» The task
Report every line in the listing below where the string "mode" shows up.

» Input for this task

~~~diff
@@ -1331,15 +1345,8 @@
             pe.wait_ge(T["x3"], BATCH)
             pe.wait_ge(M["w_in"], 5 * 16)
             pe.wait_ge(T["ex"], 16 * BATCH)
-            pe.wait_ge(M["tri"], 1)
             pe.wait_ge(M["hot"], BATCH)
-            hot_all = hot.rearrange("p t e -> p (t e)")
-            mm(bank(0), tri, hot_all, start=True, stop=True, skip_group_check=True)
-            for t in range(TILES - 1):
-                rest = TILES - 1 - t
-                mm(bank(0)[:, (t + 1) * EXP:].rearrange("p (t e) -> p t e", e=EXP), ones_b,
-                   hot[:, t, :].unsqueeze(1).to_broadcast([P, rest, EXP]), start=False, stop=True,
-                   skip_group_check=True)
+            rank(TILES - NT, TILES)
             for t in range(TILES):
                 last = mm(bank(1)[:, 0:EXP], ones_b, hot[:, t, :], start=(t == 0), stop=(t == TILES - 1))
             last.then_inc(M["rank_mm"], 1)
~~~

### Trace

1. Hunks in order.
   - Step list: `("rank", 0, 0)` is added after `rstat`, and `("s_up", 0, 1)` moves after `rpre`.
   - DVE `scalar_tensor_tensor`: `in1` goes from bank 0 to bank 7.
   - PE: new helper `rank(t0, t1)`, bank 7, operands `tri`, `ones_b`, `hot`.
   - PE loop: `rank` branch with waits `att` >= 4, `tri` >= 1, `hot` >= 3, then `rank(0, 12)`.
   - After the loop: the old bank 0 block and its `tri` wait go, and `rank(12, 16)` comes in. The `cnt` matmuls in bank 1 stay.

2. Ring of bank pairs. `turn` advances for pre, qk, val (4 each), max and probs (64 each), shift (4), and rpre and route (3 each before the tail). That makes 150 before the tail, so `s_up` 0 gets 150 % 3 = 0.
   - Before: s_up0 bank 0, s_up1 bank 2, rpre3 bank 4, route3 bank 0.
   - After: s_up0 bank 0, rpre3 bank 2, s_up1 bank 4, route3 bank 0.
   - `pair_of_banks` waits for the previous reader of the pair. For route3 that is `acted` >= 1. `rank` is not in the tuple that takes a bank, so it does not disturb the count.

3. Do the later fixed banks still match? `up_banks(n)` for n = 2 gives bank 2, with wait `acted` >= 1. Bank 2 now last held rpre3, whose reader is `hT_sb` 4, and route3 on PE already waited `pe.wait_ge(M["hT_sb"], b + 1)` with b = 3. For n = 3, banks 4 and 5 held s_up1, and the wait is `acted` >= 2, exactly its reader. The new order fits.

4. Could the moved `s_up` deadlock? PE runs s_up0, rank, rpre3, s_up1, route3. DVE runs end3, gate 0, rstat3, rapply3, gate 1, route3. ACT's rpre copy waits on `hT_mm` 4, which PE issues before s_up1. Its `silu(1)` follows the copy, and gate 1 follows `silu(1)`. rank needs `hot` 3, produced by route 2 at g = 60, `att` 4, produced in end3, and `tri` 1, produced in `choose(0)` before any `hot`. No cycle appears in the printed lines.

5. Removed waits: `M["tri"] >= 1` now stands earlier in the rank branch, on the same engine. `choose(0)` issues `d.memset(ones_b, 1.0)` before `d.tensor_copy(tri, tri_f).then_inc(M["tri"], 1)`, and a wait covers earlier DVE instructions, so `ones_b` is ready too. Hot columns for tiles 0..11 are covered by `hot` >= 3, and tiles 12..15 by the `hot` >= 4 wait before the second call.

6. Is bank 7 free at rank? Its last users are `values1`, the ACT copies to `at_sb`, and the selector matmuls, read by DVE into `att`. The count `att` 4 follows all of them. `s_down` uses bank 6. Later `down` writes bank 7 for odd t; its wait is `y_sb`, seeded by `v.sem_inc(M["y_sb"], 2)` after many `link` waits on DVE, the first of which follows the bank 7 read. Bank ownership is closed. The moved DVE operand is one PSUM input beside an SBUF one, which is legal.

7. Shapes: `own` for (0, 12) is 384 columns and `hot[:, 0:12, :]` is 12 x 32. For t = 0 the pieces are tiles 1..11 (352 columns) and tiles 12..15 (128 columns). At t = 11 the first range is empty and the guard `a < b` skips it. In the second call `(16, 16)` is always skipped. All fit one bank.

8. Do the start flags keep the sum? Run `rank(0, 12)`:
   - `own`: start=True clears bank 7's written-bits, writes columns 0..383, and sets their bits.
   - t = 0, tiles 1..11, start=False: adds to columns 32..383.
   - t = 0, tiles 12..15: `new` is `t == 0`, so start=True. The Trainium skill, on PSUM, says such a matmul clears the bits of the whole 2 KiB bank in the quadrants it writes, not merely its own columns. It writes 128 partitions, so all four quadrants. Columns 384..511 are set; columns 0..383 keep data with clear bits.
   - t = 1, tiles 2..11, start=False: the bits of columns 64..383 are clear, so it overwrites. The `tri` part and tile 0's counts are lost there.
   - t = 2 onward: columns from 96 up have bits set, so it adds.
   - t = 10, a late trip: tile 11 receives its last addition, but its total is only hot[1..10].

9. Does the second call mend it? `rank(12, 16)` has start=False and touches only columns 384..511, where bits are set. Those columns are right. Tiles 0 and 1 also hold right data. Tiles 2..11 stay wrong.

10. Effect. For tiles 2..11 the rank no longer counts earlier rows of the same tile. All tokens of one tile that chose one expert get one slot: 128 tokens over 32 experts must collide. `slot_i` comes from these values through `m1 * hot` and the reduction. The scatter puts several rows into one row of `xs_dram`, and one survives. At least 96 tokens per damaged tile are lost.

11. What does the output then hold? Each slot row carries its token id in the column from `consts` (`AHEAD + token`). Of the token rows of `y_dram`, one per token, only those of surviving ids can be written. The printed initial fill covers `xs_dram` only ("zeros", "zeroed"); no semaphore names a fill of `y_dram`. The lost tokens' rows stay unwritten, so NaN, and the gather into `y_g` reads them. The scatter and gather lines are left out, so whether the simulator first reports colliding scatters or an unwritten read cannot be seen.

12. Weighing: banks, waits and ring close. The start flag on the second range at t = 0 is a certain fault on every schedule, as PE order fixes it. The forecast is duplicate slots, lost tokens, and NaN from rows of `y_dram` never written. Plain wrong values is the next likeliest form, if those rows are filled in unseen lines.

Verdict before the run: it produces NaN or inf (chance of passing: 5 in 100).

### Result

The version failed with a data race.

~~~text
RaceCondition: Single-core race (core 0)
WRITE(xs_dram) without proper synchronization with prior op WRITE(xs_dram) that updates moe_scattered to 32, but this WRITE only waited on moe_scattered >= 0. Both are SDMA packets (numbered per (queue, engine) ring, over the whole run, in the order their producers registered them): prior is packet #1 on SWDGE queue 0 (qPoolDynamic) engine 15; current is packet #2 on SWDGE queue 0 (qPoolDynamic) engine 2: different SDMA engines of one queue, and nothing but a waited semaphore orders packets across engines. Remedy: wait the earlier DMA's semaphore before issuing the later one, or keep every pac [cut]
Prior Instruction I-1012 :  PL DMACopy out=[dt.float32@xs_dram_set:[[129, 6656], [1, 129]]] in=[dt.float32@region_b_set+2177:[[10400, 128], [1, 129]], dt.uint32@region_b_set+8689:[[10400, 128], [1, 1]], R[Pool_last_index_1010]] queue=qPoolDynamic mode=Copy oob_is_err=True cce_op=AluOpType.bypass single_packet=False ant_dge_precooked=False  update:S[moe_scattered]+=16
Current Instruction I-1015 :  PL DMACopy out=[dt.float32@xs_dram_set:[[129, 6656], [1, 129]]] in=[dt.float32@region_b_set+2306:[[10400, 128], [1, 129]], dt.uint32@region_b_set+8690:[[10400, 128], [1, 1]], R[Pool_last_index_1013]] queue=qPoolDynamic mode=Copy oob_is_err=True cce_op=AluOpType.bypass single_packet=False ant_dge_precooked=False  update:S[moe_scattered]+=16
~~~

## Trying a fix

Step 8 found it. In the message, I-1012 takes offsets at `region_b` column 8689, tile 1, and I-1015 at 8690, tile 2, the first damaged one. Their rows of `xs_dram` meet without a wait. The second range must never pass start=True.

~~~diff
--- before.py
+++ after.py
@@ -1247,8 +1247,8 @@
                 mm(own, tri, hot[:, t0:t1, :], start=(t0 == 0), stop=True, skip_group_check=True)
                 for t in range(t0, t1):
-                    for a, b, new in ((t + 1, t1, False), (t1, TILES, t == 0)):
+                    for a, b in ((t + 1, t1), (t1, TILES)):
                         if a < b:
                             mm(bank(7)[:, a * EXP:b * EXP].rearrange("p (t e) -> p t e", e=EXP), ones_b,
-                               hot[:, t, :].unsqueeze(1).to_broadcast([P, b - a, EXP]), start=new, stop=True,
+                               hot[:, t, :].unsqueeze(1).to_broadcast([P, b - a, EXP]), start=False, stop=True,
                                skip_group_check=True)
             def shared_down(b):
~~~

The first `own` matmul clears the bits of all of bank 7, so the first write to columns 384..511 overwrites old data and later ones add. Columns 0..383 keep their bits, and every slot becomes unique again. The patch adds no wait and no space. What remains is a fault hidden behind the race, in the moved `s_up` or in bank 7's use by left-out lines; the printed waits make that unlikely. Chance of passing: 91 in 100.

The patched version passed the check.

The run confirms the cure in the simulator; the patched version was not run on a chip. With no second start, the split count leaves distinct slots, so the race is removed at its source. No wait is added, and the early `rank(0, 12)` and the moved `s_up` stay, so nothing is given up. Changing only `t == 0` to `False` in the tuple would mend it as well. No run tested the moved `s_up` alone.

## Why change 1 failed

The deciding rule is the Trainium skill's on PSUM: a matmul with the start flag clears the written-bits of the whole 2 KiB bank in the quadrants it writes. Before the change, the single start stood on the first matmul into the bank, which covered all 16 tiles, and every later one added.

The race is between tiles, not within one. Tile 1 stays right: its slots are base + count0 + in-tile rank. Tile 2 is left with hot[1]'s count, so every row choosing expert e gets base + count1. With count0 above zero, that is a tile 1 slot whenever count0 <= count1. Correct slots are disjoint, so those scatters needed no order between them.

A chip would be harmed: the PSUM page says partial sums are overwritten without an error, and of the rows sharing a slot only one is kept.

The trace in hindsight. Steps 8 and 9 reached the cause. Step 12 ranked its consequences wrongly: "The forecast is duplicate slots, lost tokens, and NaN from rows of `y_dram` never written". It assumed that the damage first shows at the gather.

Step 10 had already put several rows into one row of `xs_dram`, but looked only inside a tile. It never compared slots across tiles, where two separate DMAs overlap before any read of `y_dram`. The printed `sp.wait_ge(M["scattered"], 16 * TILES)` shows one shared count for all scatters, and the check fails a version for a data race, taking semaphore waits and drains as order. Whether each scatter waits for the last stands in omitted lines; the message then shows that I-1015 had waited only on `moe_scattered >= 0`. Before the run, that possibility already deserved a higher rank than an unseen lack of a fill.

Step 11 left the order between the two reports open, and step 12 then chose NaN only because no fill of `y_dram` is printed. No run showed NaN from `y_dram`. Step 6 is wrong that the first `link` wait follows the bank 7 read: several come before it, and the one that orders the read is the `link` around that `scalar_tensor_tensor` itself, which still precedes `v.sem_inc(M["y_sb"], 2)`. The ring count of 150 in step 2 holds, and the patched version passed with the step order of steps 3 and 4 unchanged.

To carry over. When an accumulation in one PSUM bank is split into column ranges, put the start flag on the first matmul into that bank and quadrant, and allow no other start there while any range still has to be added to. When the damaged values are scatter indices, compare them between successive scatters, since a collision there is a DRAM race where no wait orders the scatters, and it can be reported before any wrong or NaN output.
---
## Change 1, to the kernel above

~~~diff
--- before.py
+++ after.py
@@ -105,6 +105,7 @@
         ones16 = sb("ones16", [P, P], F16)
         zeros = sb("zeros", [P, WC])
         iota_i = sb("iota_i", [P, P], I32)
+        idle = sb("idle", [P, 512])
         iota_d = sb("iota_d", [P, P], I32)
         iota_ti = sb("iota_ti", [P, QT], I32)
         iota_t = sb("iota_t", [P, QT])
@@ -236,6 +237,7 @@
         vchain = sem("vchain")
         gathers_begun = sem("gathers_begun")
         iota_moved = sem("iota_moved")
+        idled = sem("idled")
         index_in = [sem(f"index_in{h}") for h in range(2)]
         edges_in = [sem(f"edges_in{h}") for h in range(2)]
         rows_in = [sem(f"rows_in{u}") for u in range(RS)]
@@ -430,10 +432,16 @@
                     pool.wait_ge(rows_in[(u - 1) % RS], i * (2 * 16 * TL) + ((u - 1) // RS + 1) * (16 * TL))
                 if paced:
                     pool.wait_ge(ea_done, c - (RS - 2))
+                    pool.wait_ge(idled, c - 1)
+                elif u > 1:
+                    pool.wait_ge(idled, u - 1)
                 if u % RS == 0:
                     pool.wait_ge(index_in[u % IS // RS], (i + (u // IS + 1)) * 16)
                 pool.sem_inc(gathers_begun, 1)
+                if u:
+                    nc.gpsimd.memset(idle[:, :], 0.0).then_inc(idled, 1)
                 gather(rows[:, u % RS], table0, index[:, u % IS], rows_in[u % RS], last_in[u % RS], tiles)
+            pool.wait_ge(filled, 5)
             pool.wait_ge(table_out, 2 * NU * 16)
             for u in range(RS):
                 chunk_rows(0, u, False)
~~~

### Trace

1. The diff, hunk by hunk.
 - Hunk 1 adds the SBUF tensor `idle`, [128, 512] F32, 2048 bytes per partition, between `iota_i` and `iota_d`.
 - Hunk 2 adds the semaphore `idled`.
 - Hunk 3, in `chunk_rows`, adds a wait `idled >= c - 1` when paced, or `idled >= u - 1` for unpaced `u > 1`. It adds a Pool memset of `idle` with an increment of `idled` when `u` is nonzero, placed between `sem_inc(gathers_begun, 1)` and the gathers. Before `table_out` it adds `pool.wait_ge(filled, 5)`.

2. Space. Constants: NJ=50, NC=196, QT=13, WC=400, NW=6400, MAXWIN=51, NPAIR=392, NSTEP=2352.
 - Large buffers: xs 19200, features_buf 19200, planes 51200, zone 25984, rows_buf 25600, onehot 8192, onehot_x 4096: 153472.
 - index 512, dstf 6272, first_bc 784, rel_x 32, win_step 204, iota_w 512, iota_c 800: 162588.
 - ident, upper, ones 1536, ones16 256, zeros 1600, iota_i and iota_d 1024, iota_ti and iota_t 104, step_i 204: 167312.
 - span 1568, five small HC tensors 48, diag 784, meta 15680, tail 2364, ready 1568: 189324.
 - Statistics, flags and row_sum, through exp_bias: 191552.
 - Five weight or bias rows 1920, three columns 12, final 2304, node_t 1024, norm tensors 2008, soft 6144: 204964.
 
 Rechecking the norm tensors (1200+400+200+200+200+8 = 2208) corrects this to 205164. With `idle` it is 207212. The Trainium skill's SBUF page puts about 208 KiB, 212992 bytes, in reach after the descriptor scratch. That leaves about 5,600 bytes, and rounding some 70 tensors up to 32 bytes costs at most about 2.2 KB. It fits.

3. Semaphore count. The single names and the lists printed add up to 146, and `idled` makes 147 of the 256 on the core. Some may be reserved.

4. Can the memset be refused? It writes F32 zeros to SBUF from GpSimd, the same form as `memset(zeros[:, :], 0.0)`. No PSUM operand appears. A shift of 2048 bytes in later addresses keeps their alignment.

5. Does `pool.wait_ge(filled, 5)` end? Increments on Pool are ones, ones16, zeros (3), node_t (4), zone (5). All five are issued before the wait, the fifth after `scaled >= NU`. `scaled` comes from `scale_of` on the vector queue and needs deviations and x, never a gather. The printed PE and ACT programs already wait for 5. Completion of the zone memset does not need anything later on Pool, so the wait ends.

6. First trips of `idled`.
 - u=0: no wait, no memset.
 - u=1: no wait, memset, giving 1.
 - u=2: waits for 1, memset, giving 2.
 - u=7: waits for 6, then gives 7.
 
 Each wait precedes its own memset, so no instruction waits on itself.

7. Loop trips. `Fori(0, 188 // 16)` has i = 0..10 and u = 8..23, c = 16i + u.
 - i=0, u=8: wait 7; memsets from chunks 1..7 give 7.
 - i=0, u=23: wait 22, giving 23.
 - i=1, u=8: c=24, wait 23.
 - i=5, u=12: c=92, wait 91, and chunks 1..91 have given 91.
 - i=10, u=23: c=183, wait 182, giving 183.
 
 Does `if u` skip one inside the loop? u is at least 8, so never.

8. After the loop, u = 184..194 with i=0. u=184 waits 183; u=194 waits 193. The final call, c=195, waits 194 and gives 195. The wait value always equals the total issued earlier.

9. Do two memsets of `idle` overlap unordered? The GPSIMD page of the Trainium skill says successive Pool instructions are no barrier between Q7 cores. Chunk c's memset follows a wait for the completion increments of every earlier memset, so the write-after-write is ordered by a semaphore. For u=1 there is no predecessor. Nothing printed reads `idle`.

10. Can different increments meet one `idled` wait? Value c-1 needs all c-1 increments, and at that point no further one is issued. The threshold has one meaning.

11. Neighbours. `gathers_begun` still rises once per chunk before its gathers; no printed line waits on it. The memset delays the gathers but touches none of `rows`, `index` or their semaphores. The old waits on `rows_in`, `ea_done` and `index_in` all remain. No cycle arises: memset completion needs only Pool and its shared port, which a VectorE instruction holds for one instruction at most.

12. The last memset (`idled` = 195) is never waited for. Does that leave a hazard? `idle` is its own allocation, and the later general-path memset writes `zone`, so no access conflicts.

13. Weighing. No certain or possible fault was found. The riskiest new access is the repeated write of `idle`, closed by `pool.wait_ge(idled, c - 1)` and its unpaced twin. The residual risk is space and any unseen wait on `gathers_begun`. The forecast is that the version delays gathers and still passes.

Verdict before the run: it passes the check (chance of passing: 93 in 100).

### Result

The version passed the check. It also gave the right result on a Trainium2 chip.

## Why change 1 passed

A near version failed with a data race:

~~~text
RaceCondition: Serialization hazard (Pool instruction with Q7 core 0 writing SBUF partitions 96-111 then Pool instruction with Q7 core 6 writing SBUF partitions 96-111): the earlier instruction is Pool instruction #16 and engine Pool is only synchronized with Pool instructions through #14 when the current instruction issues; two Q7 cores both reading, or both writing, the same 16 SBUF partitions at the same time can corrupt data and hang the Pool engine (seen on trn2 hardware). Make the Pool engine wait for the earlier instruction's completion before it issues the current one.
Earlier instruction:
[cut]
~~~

» Solved exercise
Prior Instruction I-1012 :  PL DMACopy out=[dt.float32@xs_dram_set:[[129, 6656], [1, 129]]] in=[dt.float32@region_b_set+2177:[[10400, 128], [1, 129]], dt.uint32@region_b_set+8689:[[10400, 128], [1, 1]], R[Pool_last_index_1010]] queue=qPoolDynamic mode=Copy oob_is_err=True cce_op=AluOpType.bypass single_packet=False ant_dge_precooked=False  update:S[moe_scattered]+=16
Current Instruction I-1015 :  PL DMACopy out=[dt.float32@xs_dram_set:[[129, 6656], [1, 129]]] in=[dt.float32@region_b_set+2306:[[10400, 128], [1, 129]], dt.uint32@region_b_set+8690:[[10400, 128], [1, 1]], R[Pool_last_index_1013]] queue=qPoolDynamic mode=Copy oob_is_err=True cce_op=AluOpType.bypass single_packet=False ant_dge_precooked=False  update:S[moe_scattered]+=16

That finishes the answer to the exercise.